EXERCISE ▸ Whenever a line of the listing contains "Each", it counts; give the total number of such lines and nothing more.

DATA FOR REVIEW ▸
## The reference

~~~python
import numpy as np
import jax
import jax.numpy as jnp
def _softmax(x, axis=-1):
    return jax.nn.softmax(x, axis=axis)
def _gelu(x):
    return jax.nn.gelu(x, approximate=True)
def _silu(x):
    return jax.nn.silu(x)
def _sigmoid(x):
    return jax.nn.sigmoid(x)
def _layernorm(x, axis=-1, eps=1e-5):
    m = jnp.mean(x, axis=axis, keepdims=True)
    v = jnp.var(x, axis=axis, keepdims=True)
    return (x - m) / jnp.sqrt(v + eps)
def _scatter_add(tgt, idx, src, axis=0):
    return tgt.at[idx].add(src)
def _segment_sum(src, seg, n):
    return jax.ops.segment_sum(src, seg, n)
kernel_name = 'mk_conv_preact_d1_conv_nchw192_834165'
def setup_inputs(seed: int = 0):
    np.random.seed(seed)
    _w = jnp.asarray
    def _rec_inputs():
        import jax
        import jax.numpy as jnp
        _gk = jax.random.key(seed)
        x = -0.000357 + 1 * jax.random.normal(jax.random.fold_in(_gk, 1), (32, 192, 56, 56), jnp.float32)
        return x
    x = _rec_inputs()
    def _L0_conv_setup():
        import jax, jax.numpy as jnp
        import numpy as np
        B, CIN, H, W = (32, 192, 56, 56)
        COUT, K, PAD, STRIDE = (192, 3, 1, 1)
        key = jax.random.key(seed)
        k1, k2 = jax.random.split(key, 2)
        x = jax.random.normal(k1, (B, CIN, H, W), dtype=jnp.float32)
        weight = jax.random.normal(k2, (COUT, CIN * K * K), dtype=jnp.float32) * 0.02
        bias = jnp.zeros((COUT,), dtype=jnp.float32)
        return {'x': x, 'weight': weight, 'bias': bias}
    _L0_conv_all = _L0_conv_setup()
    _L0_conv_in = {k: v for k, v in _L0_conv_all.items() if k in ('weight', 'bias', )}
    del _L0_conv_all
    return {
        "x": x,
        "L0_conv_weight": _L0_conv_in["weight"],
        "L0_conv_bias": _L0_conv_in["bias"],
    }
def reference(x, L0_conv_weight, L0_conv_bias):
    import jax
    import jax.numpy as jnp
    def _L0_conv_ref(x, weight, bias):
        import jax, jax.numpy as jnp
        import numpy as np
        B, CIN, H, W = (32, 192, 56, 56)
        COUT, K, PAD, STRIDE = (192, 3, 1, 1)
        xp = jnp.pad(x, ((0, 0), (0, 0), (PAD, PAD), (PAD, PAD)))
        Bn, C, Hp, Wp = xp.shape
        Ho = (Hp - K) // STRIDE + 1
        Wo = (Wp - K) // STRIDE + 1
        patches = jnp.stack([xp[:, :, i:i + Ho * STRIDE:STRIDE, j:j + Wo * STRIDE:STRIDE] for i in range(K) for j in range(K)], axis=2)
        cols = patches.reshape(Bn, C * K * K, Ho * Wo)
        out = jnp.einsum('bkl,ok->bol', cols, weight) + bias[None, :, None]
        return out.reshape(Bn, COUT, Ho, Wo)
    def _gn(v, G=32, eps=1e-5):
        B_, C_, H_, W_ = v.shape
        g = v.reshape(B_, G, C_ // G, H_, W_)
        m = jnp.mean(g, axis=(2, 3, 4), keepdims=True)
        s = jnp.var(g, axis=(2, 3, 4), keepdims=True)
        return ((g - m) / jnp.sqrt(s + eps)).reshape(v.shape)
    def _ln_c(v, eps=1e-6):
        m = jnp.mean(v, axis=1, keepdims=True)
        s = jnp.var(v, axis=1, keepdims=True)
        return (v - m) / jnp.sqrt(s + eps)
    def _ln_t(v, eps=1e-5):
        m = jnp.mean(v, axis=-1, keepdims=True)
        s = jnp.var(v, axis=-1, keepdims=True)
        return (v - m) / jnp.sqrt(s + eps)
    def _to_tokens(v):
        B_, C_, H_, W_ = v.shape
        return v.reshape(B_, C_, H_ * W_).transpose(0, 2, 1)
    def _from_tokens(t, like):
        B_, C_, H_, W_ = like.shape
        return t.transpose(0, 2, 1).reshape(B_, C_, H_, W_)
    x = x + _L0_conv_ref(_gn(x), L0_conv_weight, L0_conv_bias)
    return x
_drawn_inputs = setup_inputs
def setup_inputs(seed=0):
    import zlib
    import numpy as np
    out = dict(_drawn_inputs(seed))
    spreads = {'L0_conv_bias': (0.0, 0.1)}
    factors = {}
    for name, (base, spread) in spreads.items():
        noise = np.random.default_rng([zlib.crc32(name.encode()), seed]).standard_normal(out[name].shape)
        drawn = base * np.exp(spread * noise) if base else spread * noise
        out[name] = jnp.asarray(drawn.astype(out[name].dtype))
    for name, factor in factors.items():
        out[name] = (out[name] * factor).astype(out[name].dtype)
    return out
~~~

--

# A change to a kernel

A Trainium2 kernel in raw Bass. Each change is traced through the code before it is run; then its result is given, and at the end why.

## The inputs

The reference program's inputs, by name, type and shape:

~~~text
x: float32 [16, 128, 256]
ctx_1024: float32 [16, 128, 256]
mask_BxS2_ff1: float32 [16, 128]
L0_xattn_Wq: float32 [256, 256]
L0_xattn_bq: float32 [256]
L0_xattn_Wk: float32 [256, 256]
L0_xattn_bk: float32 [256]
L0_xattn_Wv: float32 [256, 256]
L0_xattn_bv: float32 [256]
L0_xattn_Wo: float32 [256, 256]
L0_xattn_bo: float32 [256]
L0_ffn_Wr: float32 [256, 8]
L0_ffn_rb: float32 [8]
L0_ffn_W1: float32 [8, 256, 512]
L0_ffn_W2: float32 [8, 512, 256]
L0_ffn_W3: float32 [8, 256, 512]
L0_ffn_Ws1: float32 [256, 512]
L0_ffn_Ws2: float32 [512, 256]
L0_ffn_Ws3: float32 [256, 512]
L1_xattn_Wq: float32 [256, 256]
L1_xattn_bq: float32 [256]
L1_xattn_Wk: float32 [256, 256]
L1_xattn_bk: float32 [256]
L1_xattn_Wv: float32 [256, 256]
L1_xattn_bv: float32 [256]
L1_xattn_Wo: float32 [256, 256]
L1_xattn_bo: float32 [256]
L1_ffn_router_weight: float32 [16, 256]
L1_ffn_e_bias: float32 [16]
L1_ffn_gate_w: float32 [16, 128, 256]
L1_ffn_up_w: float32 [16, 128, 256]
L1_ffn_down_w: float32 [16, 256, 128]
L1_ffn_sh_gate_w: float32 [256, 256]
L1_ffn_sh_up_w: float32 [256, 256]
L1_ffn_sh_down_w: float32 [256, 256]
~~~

...

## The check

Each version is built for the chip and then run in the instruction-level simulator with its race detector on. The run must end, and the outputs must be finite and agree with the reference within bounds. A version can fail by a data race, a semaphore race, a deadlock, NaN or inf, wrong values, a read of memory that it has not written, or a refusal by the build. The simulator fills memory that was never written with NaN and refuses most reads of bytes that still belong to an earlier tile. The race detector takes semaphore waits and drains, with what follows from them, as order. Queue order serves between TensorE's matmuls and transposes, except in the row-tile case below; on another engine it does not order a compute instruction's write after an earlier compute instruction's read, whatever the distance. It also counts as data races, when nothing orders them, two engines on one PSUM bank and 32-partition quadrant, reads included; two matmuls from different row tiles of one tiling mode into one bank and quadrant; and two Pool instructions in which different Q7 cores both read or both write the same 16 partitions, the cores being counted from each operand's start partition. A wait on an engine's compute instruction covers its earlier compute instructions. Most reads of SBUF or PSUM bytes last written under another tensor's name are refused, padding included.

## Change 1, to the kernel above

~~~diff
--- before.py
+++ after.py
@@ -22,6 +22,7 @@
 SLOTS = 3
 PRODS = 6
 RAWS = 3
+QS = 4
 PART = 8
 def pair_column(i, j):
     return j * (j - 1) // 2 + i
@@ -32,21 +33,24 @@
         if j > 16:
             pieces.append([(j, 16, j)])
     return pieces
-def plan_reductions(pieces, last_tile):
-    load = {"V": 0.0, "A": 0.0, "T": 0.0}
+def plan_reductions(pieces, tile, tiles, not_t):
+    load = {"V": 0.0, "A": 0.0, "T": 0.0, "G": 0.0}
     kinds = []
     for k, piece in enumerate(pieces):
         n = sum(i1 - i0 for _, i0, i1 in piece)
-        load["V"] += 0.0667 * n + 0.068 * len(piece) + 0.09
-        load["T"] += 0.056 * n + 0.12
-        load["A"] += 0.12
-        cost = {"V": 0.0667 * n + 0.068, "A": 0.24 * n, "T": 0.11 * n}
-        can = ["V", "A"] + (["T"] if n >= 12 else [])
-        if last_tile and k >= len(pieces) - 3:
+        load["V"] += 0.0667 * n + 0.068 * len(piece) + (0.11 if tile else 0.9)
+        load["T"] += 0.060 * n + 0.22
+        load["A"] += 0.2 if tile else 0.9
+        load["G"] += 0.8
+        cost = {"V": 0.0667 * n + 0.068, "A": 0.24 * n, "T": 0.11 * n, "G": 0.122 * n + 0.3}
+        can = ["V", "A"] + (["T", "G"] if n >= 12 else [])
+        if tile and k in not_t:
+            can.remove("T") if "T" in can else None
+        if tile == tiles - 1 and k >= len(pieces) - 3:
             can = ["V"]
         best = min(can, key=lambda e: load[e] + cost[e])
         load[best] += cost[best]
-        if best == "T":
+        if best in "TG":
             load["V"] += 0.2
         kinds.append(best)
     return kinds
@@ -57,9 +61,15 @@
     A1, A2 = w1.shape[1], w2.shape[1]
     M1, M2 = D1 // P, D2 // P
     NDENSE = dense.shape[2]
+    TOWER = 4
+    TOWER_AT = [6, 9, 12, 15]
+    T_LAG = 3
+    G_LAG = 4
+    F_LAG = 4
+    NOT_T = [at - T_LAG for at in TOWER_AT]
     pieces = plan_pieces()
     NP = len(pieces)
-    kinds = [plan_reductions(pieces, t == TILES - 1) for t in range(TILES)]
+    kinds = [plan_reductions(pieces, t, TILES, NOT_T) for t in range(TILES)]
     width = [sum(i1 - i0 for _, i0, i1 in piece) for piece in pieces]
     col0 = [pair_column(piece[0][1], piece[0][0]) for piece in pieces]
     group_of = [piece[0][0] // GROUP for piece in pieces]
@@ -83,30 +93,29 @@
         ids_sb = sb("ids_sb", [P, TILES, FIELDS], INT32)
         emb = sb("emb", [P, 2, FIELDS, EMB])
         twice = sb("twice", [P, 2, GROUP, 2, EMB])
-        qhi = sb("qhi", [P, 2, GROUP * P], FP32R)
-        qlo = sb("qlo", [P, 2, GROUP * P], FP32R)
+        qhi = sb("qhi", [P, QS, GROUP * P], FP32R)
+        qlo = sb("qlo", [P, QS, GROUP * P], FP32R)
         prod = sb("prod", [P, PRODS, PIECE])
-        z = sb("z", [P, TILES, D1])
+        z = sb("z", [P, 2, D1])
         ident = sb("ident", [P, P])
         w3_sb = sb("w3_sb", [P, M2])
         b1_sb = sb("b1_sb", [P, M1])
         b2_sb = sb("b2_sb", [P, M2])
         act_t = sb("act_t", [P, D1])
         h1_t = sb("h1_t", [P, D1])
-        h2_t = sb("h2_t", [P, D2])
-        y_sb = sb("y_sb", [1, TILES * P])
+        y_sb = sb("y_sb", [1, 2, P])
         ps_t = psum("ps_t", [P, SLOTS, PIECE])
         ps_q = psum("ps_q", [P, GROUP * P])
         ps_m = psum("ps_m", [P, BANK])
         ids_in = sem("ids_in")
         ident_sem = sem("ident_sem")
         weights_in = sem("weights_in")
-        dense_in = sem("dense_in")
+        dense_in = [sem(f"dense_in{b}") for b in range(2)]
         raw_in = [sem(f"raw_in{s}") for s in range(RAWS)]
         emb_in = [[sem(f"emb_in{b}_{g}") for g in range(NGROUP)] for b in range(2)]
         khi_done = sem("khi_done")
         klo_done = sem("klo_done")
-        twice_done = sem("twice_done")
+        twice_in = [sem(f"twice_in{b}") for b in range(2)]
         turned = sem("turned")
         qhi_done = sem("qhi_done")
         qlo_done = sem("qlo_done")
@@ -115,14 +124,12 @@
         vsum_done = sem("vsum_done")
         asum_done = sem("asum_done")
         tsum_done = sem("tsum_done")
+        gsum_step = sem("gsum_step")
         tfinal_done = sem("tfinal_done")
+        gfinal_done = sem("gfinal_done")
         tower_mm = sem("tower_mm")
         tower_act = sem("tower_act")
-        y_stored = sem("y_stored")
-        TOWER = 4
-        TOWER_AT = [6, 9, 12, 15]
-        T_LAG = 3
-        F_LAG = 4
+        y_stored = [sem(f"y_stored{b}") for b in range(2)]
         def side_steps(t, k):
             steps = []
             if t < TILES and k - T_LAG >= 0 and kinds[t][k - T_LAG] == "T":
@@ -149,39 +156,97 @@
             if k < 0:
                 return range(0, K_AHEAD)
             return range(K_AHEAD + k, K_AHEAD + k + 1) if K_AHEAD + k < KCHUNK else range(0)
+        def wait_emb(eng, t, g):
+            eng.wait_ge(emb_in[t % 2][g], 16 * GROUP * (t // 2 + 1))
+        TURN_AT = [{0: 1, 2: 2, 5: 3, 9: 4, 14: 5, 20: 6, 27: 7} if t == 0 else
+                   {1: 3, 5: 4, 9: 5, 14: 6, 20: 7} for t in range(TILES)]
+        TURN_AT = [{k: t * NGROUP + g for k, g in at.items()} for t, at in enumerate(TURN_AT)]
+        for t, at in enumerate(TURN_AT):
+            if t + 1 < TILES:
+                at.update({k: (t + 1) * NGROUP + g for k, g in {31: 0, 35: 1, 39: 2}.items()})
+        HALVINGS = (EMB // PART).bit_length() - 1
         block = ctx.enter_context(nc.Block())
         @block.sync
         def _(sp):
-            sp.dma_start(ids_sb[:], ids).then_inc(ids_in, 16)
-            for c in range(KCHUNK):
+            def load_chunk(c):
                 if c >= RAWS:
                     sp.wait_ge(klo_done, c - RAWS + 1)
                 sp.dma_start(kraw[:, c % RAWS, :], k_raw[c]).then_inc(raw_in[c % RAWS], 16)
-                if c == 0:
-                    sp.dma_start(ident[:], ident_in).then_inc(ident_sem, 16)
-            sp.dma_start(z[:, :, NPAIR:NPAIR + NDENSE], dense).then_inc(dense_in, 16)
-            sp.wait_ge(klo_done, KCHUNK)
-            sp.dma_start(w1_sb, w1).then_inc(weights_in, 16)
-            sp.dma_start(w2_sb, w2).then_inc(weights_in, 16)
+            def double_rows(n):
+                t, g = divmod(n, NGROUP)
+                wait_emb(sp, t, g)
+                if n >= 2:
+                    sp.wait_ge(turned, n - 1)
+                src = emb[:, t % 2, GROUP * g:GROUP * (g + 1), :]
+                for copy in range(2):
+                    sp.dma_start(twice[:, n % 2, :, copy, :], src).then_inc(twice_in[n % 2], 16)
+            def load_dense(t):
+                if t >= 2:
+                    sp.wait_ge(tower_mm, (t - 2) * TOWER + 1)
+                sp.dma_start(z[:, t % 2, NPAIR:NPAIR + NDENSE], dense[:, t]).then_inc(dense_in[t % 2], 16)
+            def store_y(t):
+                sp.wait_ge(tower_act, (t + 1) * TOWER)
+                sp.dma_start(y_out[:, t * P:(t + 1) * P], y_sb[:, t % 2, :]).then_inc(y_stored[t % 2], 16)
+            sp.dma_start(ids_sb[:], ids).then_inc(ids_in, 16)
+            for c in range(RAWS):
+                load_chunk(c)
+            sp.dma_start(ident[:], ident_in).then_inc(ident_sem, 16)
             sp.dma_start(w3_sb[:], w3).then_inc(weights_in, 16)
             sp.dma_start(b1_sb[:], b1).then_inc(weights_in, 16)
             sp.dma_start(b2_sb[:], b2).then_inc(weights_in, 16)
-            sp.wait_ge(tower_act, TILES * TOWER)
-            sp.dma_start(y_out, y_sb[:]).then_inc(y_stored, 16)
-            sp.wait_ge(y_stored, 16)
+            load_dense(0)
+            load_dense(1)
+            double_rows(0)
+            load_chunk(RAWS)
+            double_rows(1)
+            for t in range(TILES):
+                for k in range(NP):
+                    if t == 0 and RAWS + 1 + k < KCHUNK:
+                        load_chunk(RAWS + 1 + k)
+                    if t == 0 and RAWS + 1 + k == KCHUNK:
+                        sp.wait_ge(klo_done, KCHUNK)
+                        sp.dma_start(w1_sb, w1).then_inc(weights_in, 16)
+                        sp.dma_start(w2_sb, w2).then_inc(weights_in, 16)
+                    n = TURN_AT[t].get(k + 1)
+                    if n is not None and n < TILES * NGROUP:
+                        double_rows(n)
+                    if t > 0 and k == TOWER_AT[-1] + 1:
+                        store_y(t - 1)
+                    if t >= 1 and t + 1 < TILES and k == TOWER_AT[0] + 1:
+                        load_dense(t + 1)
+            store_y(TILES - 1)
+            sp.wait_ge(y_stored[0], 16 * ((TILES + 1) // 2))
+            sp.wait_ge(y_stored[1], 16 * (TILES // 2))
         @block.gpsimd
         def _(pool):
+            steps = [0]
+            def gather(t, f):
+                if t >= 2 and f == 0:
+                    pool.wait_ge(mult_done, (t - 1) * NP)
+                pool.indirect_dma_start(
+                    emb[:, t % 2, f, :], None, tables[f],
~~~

RESULT OF THIS TASK ▸ 2